Of Desire And Its Ruses
Himansu S Mohapatra
CLOUDS by Chandrahas Choudhury Simon and Schuster, London, 2018, 280 pp., 699
August 2018, volume 42, No 8

Conceived as a short story like Ulysses and penned as one, unlike Ulysses, and having the same gestation period—8 years—as Ulysses, Clouds is Chandrahas Choudhury’s second novel. The parallel may even extend a little further. Writing in the second decade of the twenty-first century and writing in English in India, Choudhury may be said to have faced the same problem that James Joyce did, crafting his modernist fiction almost a hundred years ago. The problem is this: how to fashion a prosaic world into an aesthetic form that can nevertheless double as an alluring commodity—in a word, fiction. Yes, fiction is pre-eminently the capitalistic form—perhaps I can use the word unabashedly, seeing that it is not a taboo word anymore either in criticism or in literature, as the novel under review demonstrates—because it exists to meld into unity the warring desires for beauty and utility, for love and money. Not all fiction foreground this as stylishly as Clouds does. In hitting upon fiction as form, as he made the crucial transition from literary criticism and reviewing—he still practises both—Choudhury seems to have been face to face with this truth about novels far more insistently than in his first novel, Aarzee the Dwarf, published in 2009. This core truth is none other than a perceived contradiction between the concrete and the abstract, or, to cite another prominent antinomy voiced by an important female character from the novel, Hemlata, the face of love and the bodies of lust that characterizes our experience in a postmodern society, and that which the novel form is invited to resolve.
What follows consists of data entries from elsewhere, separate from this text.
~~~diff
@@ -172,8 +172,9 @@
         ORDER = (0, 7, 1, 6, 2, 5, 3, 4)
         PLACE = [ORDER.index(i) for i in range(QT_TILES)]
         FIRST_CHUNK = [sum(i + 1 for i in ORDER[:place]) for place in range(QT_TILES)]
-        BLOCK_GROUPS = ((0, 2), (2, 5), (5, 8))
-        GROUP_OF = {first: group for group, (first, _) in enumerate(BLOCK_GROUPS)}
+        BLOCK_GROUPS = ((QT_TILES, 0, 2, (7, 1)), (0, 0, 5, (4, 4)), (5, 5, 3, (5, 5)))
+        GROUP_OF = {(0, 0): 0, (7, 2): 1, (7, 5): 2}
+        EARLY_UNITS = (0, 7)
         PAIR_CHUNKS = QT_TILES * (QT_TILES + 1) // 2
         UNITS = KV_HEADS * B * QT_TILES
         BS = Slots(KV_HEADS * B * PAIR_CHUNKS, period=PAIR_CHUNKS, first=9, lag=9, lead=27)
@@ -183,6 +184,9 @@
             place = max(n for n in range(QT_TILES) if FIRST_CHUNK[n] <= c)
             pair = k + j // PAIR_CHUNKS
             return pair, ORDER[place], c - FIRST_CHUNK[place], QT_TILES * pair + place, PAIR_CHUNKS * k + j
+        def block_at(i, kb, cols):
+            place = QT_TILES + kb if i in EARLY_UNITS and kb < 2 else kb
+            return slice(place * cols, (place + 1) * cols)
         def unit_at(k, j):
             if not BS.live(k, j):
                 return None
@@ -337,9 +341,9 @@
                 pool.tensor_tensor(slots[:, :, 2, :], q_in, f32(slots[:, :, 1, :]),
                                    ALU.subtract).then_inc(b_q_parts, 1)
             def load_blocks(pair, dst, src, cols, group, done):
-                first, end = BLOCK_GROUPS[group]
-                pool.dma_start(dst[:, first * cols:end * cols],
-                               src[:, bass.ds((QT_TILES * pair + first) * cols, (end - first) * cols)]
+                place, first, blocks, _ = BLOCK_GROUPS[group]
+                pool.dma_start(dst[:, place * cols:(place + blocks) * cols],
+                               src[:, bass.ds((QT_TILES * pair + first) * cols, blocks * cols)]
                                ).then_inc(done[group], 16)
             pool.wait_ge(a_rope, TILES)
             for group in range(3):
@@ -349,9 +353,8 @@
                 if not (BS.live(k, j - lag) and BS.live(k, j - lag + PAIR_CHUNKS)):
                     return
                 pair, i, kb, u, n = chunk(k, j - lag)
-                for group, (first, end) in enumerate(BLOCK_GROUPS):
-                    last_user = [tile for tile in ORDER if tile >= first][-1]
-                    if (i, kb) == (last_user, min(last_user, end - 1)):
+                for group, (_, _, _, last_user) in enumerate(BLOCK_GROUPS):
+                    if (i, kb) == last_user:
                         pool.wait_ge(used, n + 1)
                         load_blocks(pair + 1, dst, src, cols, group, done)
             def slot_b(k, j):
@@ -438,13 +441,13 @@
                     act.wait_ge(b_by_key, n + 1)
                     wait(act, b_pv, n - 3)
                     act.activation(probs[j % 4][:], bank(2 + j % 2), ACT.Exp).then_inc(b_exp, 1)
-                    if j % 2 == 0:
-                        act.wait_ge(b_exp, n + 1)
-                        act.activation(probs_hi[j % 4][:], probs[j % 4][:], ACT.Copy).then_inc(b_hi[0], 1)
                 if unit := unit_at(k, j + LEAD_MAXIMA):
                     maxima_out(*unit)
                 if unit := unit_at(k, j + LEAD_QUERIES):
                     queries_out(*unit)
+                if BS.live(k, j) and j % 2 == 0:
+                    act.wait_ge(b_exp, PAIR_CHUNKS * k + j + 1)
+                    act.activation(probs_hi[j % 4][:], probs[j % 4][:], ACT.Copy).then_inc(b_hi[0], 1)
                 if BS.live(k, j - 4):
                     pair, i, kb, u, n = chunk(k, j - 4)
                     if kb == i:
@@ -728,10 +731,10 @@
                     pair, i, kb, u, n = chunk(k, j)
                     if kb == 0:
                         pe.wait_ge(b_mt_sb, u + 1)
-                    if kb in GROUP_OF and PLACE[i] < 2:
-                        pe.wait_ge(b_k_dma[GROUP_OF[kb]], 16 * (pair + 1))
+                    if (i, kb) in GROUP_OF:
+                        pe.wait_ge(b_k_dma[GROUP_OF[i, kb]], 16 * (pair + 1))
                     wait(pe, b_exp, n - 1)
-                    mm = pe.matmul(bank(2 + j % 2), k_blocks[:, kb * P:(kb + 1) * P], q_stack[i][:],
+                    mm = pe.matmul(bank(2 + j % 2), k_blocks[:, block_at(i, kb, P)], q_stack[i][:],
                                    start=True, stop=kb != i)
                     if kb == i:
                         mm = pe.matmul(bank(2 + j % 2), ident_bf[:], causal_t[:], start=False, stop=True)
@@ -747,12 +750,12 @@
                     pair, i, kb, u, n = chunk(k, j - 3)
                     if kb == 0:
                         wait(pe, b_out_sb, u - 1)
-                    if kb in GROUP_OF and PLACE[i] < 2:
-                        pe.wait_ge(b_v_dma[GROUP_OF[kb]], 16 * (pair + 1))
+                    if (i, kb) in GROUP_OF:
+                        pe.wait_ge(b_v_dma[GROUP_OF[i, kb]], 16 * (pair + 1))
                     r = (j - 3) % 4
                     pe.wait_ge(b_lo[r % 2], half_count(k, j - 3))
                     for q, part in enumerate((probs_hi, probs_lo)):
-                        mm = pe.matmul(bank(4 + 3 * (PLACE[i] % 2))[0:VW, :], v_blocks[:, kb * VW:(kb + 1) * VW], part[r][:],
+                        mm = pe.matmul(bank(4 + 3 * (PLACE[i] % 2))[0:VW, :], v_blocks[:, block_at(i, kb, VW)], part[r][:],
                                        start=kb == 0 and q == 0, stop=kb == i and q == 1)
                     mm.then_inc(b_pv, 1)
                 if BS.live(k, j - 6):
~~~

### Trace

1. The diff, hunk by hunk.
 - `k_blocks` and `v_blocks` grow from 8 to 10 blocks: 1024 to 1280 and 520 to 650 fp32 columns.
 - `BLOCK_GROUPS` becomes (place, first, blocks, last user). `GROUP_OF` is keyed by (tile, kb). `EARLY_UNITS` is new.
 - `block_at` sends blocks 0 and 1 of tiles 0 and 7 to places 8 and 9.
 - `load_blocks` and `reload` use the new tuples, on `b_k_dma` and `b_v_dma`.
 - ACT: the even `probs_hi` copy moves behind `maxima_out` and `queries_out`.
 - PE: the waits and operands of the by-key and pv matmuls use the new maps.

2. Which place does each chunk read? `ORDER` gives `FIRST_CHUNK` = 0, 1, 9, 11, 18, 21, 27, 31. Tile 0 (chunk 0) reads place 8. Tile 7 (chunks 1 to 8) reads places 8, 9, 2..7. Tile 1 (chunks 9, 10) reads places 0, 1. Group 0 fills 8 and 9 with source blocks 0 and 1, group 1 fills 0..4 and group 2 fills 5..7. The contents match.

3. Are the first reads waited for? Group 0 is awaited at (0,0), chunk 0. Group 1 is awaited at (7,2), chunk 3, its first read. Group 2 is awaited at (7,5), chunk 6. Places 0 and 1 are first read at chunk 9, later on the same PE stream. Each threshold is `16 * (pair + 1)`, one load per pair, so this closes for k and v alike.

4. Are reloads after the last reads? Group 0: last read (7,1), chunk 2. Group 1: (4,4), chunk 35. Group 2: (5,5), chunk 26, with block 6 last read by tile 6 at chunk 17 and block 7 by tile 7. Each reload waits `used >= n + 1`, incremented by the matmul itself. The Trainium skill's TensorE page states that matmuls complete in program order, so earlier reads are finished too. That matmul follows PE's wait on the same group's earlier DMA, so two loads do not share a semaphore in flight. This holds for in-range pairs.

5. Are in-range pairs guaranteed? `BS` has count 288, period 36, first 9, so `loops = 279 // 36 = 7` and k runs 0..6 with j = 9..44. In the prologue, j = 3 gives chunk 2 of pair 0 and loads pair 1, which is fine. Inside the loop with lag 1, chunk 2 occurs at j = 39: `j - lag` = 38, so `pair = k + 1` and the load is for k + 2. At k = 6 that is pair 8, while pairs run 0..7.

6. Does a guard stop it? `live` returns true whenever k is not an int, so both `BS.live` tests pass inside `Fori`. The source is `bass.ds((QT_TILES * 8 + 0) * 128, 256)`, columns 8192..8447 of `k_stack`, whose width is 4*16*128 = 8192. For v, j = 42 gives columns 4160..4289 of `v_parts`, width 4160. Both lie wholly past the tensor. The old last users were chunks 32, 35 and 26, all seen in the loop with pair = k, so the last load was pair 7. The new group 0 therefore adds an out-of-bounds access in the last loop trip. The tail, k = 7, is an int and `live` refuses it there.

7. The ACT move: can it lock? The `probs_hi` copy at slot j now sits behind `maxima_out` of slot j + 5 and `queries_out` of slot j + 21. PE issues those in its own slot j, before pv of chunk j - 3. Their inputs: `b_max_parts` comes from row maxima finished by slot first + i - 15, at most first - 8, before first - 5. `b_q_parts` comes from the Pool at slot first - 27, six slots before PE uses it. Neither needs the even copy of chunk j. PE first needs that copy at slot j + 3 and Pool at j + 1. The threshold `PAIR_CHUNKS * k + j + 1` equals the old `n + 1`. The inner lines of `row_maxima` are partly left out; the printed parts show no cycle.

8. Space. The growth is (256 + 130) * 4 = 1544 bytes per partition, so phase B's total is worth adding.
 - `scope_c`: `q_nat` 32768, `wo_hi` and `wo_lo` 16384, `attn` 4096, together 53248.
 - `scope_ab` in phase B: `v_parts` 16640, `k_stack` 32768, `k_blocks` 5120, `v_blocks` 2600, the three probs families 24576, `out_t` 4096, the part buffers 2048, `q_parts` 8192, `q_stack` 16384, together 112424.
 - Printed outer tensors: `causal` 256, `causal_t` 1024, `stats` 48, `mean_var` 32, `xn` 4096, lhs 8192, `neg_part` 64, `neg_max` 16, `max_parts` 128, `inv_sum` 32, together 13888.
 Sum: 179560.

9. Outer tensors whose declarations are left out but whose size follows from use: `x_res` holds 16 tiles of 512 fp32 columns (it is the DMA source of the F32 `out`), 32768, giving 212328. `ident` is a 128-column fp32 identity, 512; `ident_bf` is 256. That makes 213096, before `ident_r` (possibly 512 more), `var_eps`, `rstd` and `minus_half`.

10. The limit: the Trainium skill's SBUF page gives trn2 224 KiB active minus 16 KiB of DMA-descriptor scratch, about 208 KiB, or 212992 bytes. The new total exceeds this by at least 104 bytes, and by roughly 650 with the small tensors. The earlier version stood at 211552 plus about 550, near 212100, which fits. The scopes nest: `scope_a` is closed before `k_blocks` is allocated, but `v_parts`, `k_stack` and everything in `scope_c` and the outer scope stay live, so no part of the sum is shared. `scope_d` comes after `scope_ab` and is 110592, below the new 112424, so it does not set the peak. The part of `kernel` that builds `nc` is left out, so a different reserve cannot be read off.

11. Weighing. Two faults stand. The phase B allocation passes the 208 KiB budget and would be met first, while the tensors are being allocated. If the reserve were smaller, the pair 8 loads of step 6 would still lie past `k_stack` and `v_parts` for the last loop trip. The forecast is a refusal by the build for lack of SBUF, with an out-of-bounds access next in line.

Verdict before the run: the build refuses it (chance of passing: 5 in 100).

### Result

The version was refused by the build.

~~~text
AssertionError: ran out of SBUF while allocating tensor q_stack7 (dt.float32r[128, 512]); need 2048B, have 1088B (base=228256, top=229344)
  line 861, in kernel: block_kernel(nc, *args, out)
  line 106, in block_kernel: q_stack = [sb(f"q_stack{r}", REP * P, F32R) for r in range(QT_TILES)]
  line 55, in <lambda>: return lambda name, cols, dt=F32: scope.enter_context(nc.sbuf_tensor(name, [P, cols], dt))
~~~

Clouds has a remarkable opening. Standing on a milling Bombay street, Farhad Billimoria, the central character of the novel—or, I should perhaps say, of the Bombay section of the novel, the novel being split almost evenly between a city part and a country part (Choudhury drags in here a tribal village from his home State Odisha)—is faced with sudden doubt. Is the ravishingly beautiful woman he had met the night before at a party somewhere in the vicinity, as the perfume wafting in the air seems to suggest? Or is it an illusion of commodification, a trick produced by the assembly line production of capitalism: ‘Already, though, I could see a flaw in my scented syllogism. Was I in the vicinity of not Zahra herself but only of the perfume she favoured? Was this another victory of the endless replicability of the capitalistic world over the particularity of human beings?’ (p. 3).

This is a dilemma that resonates throughout, taking on new forms and expressions, but with no hope of easy resolution except at a personal or subjective level. The author himself breaks cover to declare in a telling parenthesis: ‘The day this tension is eliminated, humanity perishes’ (p. 3). It is this confrontation of the question that is foundational to the postmodern experience that lifts Clouds from the common run of Anglophone novels dealing with familial and national issues, and places it in the top order of contemporary novels that are local and global at the same time.